**Exercise requirements**
From the line with "# ... lines 69 to 73 left out" through the line with "XG = big[:, WB:WB", inclusive, return each line of the data below exactly and leave the rest out.

**Supplied material**
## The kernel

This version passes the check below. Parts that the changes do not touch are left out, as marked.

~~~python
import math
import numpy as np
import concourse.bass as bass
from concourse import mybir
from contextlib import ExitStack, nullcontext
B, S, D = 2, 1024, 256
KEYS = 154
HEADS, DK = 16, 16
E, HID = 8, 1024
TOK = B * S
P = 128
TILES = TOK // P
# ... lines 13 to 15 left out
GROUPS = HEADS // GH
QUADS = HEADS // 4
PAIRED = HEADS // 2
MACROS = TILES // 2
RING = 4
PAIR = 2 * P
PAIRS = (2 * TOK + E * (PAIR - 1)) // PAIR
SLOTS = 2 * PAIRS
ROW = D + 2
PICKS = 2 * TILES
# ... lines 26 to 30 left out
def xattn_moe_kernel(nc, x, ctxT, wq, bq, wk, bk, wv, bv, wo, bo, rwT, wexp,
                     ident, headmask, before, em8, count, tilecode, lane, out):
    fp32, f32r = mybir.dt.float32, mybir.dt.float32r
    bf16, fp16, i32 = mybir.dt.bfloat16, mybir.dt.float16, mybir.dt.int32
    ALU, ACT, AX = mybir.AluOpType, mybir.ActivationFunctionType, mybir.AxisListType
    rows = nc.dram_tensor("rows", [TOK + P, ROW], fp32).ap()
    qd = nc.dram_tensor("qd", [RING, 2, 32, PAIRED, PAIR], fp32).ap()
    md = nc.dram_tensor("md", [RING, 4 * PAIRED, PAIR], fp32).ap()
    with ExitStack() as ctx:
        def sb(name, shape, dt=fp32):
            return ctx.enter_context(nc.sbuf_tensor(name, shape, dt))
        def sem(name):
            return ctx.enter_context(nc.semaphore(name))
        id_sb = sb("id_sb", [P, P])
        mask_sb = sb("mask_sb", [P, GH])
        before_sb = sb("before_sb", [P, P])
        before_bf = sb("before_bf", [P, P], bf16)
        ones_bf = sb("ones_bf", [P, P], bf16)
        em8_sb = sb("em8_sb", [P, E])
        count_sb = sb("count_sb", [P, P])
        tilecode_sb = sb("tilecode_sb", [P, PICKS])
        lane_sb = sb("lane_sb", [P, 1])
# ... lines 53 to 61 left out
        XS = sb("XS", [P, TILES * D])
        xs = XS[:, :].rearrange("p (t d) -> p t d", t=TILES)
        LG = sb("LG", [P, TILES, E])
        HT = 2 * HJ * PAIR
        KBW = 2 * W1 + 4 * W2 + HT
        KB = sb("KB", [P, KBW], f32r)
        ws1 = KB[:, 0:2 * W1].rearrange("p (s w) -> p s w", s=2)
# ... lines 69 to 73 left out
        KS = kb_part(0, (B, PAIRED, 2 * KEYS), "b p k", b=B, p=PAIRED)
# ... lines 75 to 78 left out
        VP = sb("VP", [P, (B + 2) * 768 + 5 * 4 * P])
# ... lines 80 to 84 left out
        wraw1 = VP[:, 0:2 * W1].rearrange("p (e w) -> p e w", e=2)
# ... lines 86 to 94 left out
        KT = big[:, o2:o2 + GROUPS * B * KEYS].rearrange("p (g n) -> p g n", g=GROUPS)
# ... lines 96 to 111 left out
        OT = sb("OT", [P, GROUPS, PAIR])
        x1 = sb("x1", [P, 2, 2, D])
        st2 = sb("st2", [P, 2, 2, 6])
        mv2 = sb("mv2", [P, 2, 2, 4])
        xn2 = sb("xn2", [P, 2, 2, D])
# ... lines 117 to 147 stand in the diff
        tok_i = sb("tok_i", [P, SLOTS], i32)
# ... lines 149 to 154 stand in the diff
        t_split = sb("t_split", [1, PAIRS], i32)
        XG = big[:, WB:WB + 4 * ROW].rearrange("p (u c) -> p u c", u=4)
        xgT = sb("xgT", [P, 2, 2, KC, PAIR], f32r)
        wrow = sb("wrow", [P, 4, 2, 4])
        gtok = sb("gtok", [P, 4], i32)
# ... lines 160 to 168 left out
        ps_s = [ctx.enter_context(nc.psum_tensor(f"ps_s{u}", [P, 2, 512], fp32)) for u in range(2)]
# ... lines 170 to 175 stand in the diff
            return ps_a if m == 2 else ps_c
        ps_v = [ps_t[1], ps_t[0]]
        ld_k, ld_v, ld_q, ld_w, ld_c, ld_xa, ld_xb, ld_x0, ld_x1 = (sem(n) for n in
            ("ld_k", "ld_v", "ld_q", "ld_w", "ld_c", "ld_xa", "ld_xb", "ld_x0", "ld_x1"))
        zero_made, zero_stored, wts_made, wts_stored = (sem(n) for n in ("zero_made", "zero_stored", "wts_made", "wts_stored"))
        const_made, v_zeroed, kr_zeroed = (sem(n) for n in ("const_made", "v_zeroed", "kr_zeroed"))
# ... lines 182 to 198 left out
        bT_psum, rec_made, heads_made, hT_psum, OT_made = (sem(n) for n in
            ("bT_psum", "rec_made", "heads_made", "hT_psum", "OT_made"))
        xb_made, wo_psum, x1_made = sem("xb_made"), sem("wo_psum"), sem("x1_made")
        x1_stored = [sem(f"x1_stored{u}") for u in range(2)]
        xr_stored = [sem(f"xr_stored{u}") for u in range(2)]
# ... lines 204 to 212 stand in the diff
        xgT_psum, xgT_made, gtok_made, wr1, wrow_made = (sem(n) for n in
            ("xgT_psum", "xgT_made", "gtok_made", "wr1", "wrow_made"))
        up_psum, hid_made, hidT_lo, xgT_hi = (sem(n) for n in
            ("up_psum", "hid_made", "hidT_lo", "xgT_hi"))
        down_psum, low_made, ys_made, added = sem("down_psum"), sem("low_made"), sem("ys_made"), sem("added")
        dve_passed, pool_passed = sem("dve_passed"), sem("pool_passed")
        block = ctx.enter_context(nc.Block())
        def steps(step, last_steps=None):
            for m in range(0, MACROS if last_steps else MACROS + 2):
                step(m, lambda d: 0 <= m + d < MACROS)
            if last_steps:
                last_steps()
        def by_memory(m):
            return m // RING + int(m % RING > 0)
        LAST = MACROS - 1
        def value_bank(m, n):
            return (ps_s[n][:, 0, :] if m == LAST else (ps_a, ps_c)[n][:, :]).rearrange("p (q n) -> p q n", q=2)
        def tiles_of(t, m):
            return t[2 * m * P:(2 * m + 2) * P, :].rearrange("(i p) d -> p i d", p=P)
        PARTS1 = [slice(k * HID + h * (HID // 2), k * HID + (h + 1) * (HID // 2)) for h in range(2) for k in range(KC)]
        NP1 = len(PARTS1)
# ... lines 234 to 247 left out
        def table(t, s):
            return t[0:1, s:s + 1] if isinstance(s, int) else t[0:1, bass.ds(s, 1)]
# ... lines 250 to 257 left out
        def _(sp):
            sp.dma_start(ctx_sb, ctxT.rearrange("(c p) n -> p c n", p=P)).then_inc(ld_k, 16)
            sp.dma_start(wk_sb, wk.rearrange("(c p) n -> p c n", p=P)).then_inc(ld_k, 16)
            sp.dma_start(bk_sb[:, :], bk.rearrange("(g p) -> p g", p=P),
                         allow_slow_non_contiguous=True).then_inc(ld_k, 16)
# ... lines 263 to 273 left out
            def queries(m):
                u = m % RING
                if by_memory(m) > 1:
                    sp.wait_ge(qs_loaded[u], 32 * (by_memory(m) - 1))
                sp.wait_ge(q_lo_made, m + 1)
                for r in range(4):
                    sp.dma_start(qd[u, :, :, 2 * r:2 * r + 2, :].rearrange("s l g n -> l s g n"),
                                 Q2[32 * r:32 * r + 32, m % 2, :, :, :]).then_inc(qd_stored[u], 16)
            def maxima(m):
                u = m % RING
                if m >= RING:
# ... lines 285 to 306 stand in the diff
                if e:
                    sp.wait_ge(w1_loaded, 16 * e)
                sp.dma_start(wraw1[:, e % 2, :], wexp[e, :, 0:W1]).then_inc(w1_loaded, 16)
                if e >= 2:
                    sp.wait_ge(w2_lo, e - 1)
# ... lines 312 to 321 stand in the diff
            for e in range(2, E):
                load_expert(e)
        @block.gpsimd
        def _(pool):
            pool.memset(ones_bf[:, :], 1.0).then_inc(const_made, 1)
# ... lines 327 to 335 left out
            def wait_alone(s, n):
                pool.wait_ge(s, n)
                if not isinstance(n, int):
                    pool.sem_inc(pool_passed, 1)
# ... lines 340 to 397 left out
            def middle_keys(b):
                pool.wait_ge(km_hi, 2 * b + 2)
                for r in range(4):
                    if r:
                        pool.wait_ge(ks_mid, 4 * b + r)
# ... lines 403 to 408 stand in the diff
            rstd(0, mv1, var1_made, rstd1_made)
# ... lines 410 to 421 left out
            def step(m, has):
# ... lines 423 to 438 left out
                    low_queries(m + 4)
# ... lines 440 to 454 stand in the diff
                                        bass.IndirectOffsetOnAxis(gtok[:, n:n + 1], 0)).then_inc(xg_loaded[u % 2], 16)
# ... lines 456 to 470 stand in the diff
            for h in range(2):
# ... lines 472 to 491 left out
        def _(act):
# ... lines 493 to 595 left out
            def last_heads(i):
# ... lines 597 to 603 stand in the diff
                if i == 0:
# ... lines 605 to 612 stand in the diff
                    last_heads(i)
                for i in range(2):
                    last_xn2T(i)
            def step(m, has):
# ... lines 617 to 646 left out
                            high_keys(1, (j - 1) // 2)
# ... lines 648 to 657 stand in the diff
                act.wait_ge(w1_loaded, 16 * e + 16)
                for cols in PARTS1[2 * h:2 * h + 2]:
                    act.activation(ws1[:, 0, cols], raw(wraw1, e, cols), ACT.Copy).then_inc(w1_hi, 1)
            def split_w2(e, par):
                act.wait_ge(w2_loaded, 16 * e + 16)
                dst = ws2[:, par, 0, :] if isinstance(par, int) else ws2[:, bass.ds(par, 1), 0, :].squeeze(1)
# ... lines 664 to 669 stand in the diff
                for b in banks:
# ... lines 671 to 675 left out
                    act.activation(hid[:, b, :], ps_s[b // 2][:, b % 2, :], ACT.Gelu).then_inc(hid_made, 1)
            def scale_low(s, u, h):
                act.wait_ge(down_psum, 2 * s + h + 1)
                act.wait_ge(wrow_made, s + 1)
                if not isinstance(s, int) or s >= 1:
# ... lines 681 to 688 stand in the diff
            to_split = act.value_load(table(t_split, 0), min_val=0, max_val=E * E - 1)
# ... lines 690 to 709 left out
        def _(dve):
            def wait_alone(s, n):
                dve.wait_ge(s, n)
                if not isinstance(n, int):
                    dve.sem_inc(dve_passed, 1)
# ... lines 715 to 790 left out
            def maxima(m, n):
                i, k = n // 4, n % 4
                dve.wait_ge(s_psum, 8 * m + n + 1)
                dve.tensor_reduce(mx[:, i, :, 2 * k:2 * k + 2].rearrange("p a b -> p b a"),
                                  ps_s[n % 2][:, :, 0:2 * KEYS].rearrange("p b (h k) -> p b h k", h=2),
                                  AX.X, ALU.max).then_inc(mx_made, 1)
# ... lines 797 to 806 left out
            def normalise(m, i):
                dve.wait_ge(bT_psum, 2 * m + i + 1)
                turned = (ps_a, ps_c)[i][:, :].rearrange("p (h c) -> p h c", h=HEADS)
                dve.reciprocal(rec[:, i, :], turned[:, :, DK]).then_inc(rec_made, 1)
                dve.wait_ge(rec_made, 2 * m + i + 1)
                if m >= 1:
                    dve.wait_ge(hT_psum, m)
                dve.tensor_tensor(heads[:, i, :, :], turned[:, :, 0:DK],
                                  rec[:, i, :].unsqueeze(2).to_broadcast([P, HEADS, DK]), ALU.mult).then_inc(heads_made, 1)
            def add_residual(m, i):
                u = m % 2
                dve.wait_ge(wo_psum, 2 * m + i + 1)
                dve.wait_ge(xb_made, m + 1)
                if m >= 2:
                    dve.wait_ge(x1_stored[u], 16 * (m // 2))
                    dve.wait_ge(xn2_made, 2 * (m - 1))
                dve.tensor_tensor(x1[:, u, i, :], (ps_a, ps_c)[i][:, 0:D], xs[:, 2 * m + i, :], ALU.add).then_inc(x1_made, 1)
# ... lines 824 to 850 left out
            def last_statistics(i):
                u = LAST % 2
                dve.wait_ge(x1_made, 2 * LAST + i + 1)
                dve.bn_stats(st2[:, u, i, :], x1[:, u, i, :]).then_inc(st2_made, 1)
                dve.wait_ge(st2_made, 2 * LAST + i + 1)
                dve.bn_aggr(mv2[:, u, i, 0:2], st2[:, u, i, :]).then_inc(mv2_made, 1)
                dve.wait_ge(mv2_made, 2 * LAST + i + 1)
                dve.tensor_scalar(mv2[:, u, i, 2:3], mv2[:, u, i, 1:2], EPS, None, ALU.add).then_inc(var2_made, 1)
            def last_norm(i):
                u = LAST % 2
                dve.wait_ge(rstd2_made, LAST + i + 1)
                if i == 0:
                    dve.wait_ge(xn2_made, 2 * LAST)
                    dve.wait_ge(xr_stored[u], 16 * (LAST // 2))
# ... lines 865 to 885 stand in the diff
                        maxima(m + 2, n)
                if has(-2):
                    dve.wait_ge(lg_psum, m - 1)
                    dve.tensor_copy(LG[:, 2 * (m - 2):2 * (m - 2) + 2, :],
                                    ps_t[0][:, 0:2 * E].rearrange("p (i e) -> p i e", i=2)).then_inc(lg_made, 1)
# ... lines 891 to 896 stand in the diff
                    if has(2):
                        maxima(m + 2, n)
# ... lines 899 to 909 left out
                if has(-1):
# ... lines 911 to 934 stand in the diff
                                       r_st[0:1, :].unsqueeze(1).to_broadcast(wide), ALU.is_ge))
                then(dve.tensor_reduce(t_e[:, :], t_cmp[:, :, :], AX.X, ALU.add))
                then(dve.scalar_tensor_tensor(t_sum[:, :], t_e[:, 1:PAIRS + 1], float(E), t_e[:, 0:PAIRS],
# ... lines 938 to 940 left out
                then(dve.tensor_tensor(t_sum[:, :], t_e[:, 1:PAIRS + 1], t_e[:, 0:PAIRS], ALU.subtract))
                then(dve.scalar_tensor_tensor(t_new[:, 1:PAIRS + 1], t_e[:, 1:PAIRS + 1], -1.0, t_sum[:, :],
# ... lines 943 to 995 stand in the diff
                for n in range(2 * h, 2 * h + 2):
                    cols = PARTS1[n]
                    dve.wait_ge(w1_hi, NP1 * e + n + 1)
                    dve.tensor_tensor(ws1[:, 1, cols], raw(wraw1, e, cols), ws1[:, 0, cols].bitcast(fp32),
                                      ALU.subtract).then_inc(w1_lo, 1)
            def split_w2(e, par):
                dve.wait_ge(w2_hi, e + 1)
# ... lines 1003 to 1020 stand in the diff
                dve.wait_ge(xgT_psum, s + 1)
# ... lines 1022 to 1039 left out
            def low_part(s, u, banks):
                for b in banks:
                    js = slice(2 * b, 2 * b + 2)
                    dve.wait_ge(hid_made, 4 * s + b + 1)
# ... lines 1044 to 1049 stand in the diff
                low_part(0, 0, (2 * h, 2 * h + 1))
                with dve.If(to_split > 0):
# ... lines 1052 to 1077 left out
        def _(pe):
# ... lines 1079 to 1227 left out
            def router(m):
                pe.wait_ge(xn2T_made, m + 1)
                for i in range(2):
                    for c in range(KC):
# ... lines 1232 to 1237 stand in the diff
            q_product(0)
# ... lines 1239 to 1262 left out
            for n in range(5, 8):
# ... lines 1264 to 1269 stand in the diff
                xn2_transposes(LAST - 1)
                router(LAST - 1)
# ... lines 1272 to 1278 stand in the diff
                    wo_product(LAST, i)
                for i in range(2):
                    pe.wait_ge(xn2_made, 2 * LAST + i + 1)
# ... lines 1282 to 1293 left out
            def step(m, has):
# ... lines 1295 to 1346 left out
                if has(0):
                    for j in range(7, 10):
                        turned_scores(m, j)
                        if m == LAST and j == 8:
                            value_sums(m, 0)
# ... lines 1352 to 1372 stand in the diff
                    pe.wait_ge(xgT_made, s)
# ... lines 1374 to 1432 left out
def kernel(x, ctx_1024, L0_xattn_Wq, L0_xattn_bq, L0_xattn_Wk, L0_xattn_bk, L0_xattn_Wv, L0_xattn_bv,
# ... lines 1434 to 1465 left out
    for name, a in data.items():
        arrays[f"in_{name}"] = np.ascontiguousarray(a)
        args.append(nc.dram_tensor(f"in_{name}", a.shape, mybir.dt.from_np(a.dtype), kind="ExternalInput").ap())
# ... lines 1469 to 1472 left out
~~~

**Solution to this exercise**
# ... lines 69 to 73 left out
        KS = kb_part(0, (B, PAIRED, 2 * KEYS), "b p k", b=B, p=PAIRED)
# ... lines 75 to 78 left out
        VP = sb("VP", [P, (B + 2) * 768 + 5 * 4 * P])
# ... lines 80 to 84 left out
        wraw1 = VP[:, 0:2 * W1].rearrange("p (e w) -> p e w", e=2)
# ... lines 86 to 94 left out
        KT = big[:, o2:o2 + GROUPS * B * KEYS].rearrange("p (g n) -> p g n", g=GROUPS)
# ... lines 96 to 111 left out
        OT = sb("OT", [P, GROUPS, PAIR])
        x1 = sb("x1", [P, 2, 2, D])
        st2 = sb("st2", [P, 2, 2, 6])
        mv2 = sb("mv2", [P, 2, 2, 4])
        xn2 = sb("xn2", [P, 2, 2, D])
# ... lines 117 to 147 stand in the diff
        tok_i = sb("tok_i", [P, SLOTS], i32)
# ... lines 149 to 154 stand in the diff
        t_split = sb("t_split", [1, PAIRS], i32)
        XG = big[:, WB:WB + 4 * ROW].rearrange("p (u c) -> p u c", u=4)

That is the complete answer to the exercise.